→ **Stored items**
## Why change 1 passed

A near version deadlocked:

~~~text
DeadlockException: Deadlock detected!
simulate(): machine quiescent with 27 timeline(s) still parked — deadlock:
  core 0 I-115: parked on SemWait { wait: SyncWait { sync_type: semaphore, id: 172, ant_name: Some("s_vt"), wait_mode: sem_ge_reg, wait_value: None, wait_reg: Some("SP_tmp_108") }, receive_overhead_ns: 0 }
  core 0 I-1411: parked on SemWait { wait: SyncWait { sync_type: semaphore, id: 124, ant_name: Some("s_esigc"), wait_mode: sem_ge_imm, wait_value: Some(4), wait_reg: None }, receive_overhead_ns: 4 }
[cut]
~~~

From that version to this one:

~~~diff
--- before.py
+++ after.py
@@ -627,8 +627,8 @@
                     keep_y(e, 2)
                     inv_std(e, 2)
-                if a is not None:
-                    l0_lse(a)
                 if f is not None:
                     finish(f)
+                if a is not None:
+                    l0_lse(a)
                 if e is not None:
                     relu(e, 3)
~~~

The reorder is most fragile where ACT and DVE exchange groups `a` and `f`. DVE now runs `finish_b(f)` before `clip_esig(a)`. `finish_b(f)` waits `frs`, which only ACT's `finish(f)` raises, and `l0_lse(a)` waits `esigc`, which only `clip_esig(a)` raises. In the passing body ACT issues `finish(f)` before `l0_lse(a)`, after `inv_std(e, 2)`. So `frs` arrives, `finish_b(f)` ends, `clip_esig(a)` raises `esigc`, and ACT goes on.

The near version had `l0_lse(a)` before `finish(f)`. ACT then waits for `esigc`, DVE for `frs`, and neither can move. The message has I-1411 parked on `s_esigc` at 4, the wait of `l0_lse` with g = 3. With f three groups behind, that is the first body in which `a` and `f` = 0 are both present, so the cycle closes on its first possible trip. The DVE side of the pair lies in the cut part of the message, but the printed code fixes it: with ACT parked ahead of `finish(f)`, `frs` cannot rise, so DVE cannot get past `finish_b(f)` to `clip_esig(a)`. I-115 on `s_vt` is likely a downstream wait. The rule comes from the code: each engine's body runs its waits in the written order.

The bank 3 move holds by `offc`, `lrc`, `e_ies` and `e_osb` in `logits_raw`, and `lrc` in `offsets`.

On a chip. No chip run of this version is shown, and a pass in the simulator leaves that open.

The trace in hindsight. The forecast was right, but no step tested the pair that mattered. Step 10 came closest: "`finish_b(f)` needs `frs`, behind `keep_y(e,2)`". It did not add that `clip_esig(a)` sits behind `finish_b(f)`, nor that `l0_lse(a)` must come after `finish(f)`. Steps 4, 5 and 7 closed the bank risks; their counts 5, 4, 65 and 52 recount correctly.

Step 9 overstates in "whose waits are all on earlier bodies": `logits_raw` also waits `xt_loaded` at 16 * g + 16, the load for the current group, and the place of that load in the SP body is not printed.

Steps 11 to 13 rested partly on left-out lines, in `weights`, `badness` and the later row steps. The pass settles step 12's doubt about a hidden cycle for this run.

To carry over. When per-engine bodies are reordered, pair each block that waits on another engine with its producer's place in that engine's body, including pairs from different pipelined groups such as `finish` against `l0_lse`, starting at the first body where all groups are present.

→ **Description of the task**
If the word "core" is on a line above, return that line.

→ **Solved problem**
  core 0 I-115: parked on SemWait { wait: SyncWait { sync_type: semaphore, id: 172, ant_name: Some("s_vt"), wait_mode: sem_ge_reg, wait_value: None, wait_reg: Some("SP_tmp_108") }, receive_overhead_ns: 0 }
  core 0 I-1411: parked on SemWait { wait: SyncWait { sync_type: semaphore, id: 124, ant_name: Some("s_esigc"), wait_mode: sem_ge_imm, wait_value: Some(4), wait_reg: None }, receive_overhead_ns: 4 }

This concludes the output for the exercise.